Но я уже их не слышала. Я думала. Думала о большом городе, гастрономе, стеклянных бутылках, о маленьком доме на Зелёном клину, и о звёздах. «Интересно, а звёзды в городе так же близко, как здесь, над Телецким озером? И такой же белый сияющий снег, как у нас? И такие же ледники на далёких горных вершинах? И такой же прозрачный толстый лёд?» — обо всём этом я думала, глядя на маму и брата.
— Нина, ты чего улыбаешься? — спросила мама.
— Я думаю, — подпирая кулаком подбородок, тихо ответила я.
— Чем? — ухмыльнулся Олег, — опилками?
Я не ответила. Мысль о том, что меня увезут из моего места, наводила тоску и грусть. Я должна была проститься.

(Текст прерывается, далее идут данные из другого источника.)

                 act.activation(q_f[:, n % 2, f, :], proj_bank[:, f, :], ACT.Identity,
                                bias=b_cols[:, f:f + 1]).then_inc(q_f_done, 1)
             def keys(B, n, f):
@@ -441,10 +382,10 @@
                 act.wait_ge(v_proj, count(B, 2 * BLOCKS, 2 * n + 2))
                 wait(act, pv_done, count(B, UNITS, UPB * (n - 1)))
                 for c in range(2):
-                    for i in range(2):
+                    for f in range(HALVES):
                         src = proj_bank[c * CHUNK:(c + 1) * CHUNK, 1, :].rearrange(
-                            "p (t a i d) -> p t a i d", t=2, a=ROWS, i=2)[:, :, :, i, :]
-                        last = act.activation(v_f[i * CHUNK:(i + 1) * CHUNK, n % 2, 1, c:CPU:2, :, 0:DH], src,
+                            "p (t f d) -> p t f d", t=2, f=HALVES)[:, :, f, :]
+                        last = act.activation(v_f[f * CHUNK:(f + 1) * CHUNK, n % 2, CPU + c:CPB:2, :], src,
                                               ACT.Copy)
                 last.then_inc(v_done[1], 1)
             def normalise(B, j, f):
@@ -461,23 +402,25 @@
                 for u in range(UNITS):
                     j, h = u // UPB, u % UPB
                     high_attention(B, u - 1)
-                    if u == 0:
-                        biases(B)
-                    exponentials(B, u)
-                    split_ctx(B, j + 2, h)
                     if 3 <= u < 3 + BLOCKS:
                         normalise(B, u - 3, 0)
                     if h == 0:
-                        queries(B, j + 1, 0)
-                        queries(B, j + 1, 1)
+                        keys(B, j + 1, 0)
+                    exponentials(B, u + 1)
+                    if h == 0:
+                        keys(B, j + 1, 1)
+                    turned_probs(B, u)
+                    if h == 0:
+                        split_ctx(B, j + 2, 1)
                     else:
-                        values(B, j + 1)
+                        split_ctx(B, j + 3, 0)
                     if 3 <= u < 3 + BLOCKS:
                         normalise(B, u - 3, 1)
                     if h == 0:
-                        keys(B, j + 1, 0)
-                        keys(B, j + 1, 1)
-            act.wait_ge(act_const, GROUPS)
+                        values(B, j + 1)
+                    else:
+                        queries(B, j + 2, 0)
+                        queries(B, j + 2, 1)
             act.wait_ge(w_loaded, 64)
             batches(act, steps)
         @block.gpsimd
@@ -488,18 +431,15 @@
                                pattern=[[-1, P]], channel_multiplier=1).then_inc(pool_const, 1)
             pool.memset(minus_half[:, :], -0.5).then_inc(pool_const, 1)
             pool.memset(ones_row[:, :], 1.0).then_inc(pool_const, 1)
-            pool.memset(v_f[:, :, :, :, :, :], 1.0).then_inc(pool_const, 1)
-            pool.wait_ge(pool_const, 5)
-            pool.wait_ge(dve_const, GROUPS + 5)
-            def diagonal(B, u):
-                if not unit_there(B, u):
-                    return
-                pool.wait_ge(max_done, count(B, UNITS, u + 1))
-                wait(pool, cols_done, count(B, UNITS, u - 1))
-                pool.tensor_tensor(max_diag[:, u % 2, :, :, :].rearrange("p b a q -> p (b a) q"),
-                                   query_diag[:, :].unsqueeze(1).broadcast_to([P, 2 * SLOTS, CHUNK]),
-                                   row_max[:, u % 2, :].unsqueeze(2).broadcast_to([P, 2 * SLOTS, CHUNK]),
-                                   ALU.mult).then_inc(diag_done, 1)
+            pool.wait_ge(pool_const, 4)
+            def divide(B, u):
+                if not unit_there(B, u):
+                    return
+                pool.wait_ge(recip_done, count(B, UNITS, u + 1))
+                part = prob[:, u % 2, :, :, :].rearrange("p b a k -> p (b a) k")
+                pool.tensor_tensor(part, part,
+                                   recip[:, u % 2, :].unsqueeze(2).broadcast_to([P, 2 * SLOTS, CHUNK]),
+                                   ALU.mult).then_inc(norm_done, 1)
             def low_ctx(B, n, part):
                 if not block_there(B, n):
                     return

Проститься со всеми и всем: друзьями, горами, озером и рекой, снежной горкой, с которой мы всегда катались на санях, магазином, куда бегали за хлебом и мороженным, и, конечно, со школой. Как только я подумала о школе, непонятный больной комок подкатил к горлу.

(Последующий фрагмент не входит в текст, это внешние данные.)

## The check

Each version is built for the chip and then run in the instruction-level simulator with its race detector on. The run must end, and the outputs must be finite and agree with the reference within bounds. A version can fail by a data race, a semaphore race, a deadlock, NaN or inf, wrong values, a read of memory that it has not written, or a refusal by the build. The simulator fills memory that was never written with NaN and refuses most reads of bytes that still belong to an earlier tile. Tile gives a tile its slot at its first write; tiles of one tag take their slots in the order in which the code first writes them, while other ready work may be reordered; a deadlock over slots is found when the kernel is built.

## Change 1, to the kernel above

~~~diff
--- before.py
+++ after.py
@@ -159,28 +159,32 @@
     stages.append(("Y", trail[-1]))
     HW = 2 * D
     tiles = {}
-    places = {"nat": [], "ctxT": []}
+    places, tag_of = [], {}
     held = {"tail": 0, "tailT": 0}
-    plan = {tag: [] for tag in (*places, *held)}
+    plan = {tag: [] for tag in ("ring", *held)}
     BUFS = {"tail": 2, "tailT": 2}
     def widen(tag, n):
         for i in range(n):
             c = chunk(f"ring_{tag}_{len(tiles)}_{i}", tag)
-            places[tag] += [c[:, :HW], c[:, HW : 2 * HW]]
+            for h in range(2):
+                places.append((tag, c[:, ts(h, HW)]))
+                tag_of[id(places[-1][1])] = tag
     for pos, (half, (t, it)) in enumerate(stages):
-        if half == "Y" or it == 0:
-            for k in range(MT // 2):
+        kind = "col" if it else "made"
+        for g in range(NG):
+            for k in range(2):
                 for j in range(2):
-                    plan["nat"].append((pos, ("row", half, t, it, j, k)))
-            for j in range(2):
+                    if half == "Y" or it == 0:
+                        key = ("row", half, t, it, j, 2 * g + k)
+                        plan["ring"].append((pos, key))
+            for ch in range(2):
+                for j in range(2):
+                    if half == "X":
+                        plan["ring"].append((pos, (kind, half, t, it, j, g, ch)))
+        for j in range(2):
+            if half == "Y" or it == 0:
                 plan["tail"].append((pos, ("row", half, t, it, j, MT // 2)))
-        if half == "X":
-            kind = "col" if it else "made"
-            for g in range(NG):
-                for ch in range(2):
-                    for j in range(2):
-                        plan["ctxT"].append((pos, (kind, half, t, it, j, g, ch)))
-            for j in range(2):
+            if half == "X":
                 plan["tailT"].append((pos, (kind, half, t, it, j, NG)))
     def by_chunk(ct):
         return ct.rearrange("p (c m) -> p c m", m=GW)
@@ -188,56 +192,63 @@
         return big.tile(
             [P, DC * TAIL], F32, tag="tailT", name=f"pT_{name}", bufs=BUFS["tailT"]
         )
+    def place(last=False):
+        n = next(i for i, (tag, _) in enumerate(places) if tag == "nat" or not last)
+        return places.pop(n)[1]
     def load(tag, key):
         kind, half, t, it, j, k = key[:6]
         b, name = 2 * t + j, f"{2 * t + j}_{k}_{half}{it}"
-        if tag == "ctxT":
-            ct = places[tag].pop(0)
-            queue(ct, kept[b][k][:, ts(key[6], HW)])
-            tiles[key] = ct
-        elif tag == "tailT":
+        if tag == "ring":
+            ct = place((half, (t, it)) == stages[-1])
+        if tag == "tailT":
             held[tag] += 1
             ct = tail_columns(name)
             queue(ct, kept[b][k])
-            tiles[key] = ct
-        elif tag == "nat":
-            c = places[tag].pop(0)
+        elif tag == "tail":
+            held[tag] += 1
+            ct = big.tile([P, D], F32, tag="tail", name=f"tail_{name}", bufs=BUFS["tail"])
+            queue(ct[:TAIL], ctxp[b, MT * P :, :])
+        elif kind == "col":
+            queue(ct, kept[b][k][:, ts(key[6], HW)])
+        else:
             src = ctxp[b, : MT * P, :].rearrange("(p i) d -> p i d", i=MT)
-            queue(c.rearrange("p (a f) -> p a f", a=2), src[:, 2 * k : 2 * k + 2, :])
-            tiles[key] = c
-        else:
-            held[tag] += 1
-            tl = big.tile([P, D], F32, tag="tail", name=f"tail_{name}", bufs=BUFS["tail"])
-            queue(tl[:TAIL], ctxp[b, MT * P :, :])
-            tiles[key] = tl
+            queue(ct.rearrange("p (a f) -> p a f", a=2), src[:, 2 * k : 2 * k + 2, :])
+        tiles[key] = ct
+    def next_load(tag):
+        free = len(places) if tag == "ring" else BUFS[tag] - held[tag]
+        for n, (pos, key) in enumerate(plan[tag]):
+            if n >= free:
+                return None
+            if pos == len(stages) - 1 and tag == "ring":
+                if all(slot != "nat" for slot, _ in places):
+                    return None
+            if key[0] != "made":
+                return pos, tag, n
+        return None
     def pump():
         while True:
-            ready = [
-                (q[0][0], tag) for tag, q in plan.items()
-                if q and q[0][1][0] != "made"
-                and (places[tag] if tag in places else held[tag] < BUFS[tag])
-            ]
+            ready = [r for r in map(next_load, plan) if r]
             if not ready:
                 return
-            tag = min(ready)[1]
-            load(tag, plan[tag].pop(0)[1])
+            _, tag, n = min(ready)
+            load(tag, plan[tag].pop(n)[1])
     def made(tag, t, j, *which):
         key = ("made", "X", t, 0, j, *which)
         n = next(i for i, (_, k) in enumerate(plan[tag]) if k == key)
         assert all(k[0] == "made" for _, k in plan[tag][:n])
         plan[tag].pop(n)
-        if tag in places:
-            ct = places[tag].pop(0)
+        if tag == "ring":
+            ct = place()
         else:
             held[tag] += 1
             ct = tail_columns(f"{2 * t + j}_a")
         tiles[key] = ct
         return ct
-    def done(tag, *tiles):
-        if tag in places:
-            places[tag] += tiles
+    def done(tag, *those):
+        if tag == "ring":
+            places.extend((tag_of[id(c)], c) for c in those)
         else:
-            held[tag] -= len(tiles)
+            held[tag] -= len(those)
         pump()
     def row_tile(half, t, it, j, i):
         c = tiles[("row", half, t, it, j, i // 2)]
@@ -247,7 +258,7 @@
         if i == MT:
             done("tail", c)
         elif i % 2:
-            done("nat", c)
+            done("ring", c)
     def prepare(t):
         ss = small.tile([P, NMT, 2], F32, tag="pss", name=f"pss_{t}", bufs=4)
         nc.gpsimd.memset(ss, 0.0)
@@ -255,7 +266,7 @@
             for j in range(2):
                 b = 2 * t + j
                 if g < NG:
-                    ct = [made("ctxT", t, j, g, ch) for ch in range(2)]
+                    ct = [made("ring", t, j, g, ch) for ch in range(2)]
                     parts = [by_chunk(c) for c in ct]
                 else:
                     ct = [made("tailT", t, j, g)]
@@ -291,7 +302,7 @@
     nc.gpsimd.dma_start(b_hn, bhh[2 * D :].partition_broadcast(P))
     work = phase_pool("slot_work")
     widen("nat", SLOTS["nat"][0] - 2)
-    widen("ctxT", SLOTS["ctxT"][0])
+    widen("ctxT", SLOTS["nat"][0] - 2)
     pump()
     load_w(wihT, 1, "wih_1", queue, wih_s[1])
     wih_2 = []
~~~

— Мама, а если меня оставить здесь учиться? — предложила я. — Поживу в интернате, я и ребят всех знаю.
— Не говори ерунды, — оборвал Олег, — вырастешь, хоть где оставайся. Ты не представляешь, какая в Бийске жизнь. Потом ещё спасибо скажешь!

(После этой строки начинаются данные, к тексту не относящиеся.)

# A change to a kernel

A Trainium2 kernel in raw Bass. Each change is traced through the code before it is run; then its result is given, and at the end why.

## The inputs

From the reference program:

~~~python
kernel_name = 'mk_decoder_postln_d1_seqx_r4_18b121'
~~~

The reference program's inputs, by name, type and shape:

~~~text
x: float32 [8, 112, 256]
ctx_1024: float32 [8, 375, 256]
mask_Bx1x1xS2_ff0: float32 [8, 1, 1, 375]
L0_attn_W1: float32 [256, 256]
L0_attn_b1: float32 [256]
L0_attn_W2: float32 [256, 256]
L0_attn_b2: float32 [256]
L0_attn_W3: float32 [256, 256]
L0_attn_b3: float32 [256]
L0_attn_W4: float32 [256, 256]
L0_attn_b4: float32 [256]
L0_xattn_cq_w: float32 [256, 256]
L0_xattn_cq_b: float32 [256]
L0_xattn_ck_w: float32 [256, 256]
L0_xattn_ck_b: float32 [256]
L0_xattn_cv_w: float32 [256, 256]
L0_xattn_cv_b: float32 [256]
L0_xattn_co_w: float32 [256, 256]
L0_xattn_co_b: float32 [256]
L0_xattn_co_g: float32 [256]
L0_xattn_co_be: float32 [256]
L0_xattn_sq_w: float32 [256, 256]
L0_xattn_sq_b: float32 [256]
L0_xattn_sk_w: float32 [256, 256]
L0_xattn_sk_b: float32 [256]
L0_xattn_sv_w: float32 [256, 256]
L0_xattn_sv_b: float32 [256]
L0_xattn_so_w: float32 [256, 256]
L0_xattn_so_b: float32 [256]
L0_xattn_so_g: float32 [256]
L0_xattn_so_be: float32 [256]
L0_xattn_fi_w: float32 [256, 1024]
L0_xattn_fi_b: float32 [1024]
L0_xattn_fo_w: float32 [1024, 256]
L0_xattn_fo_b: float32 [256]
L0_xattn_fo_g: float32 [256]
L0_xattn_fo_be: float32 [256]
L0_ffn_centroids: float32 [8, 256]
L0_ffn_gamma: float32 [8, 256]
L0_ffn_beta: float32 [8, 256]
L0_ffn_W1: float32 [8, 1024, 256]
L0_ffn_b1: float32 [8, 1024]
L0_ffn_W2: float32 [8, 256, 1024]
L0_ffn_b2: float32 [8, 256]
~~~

Неделя прошла быстро, в течение которой мама упаковывала вещи в картонные коробки, посуду заворачивала в газеты, брат откручивал болты от ножек шкафа, а я складывала в большой матерчатый мешок всю свою одежду, игрушки и книжки. То и дело заходили соседи, любопытствовали, зачем это нам понадобилось уезжать из посёлка в начале года.
В школе в последний день я попрощалась с ребятами, подошла к Светлане Ивановне и всем телом прижалась к ней. Слёзы сами покатились по щекам, и рот предательски скривился в гримасе.
— Не плачь, Ниночка, — успокаивала учительница. — Приезжай к нам в гости. У тебя всё получится в новой школе, ты ведь у нас молодчина. Дам тебе один совет: пожалуйста, никогда не обижай маму. Она у вас одна, и ей очень непросто, ты это сама знаешь. Поняла меня?
Светлана Ивановна обхватила своими тёплыми ладонями моё мокрое лицо и поцеловала.
— Я поняла, Светлана Ивановна.
— И ещё. Ниночка, мы всегда будем тебя ждать. В любое время, в этом году или в следующем, или, когда вырастешь и закончишь школу, знай, что у тебя есть твоё место, где тебя помнят и ждут. Ступай, девочка моя, до свидания.
Я развернулась и побежала. Так быстро я ещё никогда не бегала. Земля тряслась под ногами, сквозь слёзы я не могла разглядеть ни дорожную колею, ни обочину. Бежала не разбирая дороги, запинаясь стоптанными валенками и падая в снег.
Я простилась со своим родным местом навсегда. Холодный грузовик в январе увёз меня с Золотого озера в новую жизнь, вырвав из спокойного и привычного детского мира. Новая жизнь! Я еду к тебе, я принимаю тебя!